Very interesting, especially as they're the big Herculaneum belt plates (I'm assuming).
Tarbicus, on belts...
There is something that always puzzled me..
Check out "Greece and Rome at war", page 239.
The third legionary from the left. The one with the head turned to the rear.
Count the belts...
The last legionary on the right wears two (at least?)
I know, I know, it's Trajan's Column again...:roll:
However..
i think so too!

and yes i also am very interested in the photos of the legionary!

also Yours Mike, if you would be so kind to share them... and I will not!! cross my heart and hope to be crucified, publish them on the board!!

best wishes,

M.VIB.M.

PS would it be a good idea if a scholar would make an inventory of all Roman military skeletons/recogniseable remains (including equipment and such) in situ ??

so not the cremations........ or has this inventory already been done.....?
Quote:"...shinnying up trees, or holding lumber between the legs as a soldier-marine carpenter might do."

Any self-respecting publication should FIRE an idiot who comes up with crap like this...

Was he actually wearing both belts? I vaguely remember one being wrapped around the scabbard, but that could have been a different find altogether.
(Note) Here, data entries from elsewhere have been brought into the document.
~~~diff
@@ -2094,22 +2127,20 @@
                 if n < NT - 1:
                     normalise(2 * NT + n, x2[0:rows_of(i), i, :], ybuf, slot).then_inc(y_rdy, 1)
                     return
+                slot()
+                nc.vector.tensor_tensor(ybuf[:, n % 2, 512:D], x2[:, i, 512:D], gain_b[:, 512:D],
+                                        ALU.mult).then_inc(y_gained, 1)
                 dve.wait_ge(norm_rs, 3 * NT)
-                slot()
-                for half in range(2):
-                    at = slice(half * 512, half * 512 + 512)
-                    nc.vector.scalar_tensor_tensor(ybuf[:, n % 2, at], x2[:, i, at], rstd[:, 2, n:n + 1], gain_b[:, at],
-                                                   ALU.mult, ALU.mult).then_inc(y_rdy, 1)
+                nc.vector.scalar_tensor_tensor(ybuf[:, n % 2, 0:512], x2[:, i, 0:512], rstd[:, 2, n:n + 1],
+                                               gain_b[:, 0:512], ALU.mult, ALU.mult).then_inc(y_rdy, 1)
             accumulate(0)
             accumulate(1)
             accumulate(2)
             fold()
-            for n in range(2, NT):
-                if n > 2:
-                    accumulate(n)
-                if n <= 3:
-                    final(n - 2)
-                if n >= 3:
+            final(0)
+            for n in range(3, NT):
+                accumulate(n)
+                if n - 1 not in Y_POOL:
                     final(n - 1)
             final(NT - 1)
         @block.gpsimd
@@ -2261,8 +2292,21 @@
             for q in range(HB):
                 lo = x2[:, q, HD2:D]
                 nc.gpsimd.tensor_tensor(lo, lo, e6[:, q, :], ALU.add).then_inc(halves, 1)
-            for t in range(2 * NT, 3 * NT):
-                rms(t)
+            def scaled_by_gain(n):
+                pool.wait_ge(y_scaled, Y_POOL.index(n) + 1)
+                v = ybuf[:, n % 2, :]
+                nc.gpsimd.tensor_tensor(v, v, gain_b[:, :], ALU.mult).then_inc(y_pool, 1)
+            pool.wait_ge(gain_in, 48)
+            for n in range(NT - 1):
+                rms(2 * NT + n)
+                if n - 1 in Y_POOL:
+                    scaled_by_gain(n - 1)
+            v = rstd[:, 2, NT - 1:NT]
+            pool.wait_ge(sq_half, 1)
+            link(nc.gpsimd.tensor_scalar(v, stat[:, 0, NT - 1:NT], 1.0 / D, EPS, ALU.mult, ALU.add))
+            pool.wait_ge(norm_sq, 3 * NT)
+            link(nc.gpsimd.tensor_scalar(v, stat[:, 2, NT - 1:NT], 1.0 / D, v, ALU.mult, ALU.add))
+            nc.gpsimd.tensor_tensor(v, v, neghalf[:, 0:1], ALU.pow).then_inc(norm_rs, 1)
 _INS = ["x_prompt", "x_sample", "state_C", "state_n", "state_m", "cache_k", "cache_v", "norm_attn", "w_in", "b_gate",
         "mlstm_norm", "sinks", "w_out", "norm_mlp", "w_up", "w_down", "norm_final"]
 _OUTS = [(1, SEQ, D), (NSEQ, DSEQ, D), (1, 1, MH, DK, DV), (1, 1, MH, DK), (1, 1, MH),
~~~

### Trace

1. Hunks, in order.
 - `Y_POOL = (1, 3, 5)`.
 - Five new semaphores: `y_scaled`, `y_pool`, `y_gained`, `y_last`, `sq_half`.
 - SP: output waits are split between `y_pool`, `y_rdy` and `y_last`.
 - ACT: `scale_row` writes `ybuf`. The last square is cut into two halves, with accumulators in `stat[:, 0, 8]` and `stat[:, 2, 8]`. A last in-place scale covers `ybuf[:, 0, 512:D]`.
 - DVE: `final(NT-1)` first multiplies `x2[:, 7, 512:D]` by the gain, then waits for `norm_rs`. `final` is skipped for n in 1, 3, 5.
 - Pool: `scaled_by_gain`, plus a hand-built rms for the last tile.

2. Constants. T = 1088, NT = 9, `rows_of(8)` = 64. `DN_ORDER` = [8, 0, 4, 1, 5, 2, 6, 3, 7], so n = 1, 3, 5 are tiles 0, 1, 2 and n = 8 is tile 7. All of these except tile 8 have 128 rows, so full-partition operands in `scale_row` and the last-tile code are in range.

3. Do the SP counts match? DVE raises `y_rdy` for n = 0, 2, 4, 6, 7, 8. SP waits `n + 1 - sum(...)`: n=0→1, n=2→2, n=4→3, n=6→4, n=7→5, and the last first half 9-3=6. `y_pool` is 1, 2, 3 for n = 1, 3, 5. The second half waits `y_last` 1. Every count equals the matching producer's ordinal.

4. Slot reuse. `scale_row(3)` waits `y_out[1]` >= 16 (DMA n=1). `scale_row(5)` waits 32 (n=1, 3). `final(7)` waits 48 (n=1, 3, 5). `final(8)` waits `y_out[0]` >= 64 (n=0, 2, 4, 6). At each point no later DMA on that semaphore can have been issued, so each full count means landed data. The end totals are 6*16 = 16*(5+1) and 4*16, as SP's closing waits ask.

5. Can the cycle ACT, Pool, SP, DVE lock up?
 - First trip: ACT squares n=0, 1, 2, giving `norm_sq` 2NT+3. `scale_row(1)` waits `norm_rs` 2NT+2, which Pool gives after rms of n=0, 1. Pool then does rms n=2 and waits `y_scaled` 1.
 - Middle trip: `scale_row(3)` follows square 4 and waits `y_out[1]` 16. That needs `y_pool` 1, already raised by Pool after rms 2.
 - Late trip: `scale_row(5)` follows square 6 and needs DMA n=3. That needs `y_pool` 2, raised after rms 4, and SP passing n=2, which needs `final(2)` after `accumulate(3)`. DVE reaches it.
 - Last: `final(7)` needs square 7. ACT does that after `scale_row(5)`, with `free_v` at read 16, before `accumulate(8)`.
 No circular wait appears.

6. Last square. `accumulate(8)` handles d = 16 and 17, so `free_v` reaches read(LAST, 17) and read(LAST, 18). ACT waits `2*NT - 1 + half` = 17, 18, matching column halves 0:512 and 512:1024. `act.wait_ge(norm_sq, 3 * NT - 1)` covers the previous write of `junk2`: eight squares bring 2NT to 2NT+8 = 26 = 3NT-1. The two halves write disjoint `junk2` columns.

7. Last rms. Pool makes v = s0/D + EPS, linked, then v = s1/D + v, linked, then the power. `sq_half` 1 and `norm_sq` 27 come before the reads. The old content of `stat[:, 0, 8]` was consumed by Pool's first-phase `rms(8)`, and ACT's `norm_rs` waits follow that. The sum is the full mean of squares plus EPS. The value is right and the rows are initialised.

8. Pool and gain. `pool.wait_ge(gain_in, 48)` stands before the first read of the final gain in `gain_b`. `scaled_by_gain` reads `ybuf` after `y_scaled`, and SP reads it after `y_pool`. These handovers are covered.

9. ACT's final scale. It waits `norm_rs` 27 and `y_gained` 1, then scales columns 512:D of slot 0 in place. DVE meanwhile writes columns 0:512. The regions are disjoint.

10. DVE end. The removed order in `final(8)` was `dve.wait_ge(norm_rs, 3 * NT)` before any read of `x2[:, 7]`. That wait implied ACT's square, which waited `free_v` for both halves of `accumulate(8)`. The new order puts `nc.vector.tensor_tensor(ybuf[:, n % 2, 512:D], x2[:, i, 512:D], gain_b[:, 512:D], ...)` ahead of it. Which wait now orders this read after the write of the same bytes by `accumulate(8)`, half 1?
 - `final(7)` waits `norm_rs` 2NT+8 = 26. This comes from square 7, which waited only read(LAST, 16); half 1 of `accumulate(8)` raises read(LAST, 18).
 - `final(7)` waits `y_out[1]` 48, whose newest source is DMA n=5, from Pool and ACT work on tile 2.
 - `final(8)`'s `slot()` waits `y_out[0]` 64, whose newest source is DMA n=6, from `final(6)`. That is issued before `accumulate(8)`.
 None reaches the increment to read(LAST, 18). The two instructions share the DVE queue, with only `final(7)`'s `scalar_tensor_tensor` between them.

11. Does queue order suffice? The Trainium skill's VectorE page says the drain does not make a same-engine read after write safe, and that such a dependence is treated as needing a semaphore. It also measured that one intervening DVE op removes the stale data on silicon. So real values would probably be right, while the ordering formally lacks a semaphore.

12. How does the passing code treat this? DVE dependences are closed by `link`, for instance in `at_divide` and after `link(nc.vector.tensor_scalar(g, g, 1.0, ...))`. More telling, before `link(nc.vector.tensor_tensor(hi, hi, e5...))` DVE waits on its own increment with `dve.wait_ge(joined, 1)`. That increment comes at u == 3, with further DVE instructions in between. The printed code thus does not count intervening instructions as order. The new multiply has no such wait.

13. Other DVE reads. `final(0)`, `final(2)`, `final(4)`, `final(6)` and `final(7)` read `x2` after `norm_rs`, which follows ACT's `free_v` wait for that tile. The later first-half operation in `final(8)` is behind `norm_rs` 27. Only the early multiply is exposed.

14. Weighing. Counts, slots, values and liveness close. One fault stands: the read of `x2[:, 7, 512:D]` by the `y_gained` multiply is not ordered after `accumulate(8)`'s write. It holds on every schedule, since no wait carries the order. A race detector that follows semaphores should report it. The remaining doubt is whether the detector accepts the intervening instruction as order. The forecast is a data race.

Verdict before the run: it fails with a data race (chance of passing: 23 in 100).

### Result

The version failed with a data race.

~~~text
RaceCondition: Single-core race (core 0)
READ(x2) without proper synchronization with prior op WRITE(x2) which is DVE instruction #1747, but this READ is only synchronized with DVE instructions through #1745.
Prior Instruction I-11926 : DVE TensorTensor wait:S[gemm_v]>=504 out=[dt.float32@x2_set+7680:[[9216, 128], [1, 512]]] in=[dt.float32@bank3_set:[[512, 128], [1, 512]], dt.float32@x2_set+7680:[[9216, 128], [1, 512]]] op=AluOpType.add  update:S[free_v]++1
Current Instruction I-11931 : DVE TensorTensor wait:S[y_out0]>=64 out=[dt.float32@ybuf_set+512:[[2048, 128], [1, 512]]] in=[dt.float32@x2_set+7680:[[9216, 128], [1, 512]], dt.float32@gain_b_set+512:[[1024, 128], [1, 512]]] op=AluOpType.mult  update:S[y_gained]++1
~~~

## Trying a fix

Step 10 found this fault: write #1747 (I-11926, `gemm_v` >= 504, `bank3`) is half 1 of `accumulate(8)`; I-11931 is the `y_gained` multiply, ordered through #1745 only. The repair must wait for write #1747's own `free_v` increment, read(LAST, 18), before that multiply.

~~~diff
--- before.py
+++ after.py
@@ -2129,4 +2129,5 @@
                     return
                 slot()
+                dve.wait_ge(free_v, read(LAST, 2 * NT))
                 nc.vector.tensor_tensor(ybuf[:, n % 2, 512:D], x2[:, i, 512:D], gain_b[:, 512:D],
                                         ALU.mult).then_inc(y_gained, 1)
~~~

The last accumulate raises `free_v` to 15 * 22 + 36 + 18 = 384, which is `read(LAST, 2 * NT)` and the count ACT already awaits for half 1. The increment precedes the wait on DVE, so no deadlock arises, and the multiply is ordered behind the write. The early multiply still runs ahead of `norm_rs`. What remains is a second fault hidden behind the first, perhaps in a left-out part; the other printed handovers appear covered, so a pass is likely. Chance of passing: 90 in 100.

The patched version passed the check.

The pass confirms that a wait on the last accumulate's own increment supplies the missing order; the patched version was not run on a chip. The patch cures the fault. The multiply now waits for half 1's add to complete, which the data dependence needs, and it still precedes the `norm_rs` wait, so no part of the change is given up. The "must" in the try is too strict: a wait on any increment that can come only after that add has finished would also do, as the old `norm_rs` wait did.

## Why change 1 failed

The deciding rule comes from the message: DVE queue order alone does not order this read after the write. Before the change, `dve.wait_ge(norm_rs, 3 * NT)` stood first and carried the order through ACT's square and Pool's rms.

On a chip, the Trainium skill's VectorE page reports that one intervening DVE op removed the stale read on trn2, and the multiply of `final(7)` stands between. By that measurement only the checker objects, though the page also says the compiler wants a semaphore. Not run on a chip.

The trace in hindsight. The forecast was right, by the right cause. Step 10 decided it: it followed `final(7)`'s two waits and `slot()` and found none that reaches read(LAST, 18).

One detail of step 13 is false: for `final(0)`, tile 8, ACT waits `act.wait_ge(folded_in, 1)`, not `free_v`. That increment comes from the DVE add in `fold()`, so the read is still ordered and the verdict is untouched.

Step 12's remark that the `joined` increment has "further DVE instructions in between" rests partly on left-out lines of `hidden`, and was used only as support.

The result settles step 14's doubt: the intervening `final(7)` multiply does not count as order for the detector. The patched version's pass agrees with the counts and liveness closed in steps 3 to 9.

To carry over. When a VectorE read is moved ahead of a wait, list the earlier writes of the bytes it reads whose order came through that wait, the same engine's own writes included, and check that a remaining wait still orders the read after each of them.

Only one is visible in the National Geographic photo. The plates aren't that wide, actually, well under 2" (top to bottom). Albion Armorers used to make a nice copy.

Valete,

Matthew
Quote:Any self-respecting publication should FIRE an idiot who comes up with crap like this...
It was over twenty years ago! Tongue

Gaius Decius Aquilius

Quote: Any self-respecting publication should FIRE an idiot who comes up with crap like this...

Matthew

Are you trying to get every newspaper on the planet put out of business?

The leg wound is problematical. This area is protected by holding normal formation, but in my life experience as a medic and a police officer, I have seen wounds in very strange places, often caused by situations that would raise some eyebrows . Modern stats do show trends for modern armies for wound categories, but I don't think we have enough for the ancient world. Also, as pointed out, there is no guarantee this is a battle wound. This could have just as easily from a tavern brawl.

I also have noted from the Dura publication that 3rd century sword chapes seem to have a lot of breakage attributed to falling of a horse at an angle where the body lands on the sword. (Details excluded for sake of brevity). Our guy could, of conjecture, also taken the cut by such a fall, if he was a horseman. Such is also suggested by the bone structure. Or he just worked out a lot. Maybe.

Ralph Izard

EDIT: I just noticed the first illustration posted shows the femur of the right leg as having the injury. The NYT quote references the left leg... If indeed it was the left leg, then our guy could have fallen on his own pugio, perhaps. I did treat a stab wound where a knife was pushed through it's sheath and into a kidney of its wearer during a volleyball game.